看護プロトコル: 観察項目：痛みスケール（NRS/FPS）、バイタルサイン、排便状態、悪心・嘔吐、口渇。報告基準（SBAR）：特に疼痛コントロール不良時、呼吸数減少時、意識レベル低下時。記録のポイント：疼痛スケール、投与薬剤名・用量・経路・投与時刻、鎮痛効果、副作用の有無と対応。家族への説明の留意点：薬は依存症を起こすものではなく、苦痛を和らげるために必要な治療であること、副作用（特に便秘）とその対策について、事前に丁寧に説明する。
先輩看護師の一言
「終末期の患者さんにとって、痛みは最も耐え難い苦痛の一つです。『痛いと言わないから大丈夫』ではなく、患者さんの表情や呼吸、姿勢の変化といった非言語的サインにも敏感になりましょう。そして、何より大切なのは『あなたの痛みを私はちゃんと聞いているよ、一緒に解決しようね』という共感の気持ちです。国試で学ぶ定時投与の原則は、この『患者さんを苦しみの波にさらさない』という優しい心の現れなんですよ！」

## 重要概念

- **定時投与 (Time-Controlled Administration)** — 鎮痛薬を一定の間隔で規則正しく投与し、血中濃度を維持して痛みの発生を予防する方法。終末期疼痛管理の基本原則。
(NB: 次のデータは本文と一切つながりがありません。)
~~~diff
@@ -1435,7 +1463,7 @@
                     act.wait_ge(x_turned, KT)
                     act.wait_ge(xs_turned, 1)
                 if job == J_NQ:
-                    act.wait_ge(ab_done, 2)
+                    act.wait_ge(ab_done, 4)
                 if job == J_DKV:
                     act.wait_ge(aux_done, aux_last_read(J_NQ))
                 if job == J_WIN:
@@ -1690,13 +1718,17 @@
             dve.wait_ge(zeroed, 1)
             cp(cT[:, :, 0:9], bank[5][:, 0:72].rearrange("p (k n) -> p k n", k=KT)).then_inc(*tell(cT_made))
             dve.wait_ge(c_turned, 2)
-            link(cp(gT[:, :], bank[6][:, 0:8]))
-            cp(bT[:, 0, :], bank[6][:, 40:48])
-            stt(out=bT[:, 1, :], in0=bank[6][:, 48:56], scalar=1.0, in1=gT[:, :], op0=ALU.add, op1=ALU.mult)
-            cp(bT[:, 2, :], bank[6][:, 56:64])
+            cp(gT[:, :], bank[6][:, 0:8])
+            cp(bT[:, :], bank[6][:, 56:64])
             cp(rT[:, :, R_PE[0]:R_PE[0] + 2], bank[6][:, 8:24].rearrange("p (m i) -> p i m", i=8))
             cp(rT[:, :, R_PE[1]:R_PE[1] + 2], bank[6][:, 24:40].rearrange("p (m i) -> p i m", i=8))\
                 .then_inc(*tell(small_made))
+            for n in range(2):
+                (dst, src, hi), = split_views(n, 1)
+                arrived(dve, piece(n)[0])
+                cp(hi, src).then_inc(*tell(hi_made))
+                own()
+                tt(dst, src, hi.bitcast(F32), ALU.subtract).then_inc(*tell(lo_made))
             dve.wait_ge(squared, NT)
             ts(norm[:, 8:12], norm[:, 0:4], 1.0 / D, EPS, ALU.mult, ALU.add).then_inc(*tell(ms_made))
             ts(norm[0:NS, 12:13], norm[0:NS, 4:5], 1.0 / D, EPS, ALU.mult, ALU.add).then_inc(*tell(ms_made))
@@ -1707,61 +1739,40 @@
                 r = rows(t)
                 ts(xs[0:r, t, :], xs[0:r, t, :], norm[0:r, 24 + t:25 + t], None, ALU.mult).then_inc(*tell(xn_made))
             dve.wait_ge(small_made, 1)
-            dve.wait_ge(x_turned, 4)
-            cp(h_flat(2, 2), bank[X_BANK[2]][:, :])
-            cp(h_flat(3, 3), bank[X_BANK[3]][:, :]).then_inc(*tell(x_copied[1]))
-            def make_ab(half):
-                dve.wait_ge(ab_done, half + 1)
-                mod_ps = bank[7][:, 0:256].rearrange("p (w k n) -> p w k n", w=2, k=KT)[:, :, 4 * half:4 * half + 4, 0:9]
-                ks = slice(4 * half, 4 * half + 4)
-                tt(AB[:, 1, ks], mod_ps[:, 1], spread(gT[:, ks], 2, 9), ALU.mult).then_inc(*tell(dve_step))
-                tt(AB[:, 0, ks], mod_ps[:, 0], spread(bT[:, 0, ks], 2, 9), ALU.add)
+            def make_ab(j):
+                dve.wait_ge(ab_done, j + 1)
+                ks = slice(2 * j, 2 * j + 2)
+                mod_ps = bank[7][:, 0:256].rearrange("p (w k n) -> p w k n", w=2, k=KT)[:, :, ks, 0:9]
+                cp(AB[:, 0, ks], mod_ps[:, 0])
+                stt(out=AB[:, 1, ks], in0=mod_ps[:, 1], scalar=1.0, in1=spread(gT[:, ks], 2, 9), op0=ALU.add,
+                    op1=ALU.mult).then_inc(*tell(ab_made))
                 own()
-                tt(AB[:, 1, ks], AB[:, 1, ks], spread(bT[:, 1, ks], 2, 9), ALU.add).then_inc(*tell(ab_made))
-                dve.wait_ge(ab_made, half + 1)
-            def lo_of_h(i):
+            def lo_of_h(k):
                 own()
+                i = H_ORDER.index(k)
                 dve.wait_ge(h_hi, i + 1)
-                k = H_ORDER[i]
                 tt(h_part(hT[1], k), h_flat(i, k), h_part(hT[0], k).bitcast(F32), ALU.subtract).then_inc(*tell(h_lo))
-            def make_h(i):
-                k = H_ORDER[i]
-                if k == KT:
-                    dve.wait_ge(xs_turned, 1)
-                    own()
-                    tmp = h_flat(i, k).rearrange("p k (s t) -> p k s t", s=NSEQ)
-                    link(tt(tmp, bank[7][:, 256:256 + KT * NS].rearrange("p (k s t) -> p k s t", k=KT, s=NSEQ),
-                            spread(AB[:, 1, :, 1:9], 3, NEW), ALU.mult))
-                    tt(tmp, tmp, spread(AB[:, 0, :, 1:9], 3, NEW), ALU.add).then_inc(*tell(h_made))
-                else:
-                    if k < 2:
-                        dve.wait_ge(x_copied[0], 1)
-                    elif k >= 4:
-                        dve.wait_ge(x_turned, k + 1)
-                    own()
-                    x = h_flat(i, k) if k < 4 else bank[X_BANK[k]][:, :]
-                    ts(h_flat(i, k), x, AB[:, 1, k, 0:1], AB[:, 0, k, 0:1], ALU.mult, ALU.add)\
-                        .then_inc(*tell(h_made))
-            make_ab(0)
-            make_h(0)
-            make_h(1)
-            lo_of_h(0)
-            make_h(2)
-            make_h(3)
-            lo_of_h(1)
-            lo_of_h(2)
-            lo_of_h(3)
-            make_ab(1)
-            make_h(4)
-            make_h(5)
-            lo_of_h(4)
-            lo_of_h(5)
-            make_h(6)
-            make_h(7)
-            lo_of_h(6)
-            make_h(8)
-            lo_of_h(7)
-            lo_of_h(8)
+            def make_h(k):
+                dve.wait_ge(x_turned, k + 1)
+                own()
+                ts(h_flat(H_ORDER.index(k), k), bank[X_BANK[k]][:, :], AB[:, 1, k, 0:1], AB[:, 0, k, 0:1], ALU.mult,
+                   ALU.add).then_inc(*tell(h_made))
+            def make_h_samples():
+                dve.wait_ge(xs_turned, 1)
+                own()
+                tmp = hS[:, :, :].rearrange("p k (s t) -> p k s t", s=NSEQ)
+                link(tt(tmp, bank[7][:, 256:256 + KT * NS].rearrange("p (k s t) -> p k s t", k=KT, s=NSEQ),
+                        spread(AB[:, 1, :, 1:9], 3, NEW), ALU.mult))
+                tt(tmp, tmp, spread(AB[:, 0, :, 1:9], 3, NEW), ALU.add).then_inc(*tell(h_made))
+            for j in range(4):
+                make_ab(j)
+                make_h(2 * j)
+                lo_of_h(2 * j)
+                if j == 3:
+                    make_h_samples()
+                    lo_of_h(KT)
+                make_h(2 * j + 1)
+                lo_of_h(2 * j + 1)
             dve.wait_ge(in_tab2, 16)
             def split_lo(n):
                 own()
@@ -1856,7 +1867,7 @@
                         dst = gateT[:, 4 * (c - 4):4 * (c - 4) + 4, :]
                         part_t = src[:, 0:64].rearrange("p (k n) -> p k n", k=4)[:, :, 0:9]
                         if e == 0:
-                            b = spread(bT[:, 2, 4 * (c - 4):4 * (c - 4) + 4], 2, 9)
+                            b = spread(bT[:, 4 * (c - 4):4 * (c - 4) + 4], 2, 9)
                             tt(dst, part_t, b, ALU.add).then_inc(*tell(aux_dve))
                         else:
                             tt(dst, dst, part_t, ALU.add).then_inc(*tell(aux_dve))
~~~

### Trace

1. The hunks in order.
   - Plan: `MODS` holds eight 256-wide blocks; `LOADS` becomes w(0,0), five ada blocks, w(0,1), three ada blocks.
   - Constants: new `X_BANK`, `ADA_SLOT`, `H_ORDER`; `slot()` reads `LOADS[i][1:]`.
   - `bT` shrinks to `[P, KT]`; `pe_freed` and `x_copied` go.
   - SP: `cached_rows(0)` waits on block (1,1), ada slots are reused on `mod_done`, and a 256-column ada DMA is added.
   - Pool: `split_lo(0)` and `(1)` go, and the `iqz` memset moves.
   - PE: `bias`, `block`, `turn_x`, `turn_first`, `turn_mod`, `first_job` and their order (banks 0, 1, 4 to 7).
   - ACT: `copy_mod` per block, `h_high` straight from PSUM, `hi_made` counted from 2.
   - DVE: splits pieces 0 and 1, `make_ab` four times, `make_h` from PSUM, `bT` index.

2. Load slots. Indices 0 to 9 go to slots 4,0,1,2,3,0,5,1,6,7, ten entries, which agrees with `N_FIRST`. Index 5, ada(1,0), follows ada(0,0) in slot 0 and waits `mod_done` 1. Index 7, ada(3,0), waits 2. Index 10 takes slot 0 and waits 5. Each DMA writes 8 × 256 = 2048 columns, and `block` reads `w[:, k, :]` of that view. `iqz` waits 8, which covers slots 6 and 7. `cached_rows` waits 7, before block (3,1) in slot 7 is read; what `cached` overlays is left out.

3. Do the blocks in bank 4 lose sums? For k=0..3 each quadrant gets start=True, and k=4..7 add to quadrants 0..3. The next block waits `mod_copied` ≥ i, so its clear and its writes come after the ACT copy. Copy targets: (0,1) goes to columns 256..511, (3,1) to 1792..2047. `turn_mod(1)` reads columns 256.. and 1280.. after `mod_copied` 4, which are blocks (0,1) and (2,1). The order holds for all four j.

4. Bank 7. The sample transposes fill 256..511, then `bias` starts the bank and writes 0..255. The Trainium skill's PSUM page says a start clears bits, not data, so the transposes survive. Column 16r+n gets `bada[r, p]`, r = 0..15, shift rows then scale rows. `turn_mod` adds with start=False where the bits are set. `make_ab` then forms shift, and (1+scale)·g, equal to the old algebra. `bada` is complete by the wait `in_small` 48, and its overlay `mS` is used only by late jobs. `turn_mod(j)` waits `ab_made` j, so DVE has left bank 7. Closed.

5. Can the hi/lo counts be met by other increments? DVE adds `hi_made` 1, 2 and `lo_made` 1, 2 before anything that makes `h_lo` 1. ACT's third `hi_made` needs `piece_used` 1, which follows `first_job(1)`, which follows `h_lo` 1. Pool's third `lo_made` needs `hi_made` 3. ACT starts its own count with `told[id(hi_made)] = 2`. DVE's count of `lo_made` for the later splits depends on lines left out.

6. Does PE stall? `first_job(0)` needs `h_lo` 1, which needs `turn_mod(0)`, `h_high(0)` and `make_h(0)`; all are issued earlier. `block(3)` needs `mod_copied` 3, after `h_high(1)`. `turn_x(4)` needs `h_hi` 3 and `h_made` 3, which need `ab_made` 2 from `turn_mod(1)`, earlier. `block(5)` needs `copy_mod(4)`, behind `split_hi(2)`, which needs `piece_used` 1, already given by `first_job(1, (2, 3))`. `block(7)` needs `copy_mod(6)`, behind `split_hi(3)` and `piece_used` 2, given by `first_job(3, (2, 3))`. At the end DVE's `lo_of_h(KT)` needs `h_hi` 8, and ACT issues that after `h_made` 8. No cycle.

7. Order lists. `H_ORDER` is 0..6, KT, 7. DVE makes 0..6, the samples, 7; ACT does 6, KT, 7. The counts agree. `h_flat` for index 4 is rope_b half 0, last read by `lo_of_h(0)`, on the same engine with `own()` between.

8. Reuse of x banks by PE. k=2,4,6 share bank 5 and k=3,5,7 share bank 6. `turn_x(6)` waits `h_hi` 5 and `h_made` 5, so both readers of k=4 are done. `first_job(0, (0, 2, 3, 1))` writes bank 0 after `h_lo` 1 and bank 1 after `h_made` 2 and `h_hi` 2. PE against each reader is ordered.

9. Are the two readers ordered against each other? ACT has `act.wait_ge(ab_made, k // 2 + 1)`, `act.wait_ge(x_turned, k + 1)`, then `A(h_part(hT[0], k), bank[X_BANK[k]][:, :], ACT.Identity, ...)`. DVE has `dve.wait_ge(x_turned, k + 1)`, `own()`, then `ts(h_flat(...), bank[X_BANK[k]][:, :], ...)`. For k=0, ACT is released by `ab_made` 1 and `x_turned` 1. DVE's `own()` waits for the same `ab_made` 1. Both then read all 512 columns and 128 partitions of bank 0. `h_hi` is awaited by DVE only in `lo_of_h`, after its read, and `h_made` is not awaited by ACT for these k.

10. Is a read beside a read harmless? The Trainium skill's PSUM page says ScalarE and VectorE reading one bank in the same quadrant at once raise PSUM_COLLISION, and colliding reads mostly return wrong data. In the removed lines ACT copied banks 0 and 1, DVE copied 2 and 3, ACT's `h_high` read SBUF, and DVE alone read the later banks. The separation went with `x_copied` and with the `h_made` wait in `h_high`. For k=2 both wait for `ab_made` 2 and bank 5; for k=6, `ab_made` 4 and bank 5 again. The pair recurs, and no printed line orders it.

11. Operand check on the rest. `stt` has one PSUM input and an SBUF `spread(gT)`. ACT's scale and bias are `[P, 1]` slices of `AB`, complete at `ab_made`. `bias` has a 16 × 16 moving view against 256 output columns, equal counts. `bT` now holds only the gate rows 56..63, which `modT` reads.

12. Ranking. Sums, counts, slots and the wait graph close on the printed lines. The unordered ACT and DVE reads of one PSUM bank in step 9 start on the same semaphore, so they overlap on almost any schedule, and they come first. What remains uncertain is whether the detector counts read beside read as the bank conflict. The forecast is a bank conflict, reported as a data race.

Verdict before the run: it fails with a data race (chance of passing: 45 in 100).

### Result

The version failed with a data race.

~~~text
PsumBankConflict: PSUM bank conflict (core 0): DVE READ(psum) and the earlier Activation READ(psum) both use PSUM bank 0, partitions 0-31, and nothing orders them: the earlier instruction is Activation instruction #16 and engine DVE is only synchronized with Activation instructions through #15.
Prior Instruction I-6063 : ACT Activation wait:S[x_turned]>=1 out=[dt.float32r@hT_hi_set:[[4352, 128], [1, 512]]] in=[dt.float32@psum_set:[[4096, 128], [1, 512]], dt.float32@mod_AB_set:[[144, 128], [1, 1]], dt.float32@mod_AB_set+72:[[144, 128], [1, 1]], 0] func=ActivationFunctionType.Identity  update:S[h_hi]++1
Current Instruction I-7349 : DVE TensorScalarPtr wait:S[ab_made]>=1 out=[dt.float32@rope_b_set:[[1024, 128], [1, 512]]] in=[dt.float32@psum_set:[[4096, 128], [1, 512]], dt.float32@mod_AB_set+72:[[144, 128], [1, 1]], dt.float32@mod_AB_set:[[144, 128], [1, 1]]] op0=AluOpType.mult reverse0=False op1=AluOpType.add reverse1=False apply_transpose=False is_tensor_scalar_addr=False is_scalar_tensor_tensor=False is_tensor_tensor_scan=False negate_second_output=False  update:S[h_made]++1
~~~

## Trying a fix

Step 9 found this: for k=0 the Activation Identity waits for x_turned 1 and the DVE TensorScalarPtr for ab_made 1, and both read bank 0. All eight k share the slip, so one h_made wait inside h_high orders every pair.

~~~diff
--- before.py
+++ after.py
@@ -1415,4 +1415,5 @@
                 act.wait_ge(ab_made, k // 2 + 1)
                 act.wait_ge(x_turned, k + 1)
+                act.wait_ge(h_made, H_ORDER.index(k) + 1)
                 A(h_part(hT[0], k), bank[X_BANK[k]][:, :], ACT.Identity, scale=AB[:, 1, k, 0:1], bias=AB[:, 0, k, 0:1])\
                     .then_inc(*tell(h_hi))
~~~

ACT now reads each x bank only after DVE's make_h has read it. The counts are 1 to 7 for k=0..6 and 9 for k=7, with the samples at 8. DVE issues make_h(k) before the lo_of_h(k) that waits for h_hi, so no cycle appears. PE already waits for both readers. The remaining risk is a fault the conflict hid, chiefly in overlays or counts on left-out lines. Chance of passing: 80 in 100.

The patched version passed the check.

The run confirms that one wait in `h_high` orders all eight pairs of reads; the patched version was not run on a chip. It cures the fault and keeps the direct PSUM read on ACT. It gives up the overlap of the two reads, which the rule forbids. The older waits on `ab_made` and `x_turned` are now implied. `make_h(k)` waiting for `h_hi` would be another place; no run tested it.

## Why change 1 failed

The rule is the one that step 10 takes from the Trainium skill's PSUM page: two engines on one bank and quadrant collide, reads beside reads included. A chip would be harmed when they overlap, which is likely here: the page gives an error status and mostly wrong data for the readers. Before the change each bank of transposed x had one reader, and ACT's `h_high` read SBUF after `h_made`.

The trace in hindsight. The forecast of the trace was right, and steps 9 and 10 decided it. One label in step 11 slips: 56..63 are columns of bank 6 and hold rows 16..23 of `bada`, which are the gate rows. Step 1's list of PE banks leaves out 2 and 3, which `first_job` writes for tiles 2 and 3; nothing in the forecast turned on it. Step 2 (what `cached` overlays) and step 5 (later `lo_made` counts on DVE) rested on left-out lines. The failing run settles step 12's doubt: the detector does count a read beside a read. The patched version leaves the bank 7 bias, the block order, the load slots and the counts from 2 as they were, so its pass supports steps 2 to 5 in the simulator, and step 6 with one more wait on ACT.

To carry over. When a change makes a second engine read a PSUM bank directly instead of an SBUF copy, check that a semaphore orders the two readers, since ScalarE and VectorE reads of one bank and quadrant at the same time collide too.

- **レスキュー薬 (Rescue Dose)** — 定時薬ではコントロールできない突出痛（Breakthrough Pain）が出現した際に追加投与する速効性の鎮痛薬。
- **WHO除痛ラダー (WHO Analgesic Ladder)** — 世界保健機関が提唱する癌性疼痛治療の指針。痛みの強さに応じて非オピオイド→弱オピオイド→強オピオイドへと段階的に薬剤を選択する。
- **マルチモーダル鎮痛 (Multimodal Analgesia)** — 作用機序の異なる複数の鎮痛薬（非オピオイド、オピオイド、鎮痛補助薬など）を併用し、鎮痛効果を高めつつ各薬剤の使用量と副作用を低減する方法。
- **突出痛 (Breakthrough Pain)** — 定時薬でコントロールされているベースの痛みの上に一過性に出現する強い痛み。レスキュー薬の適応となる。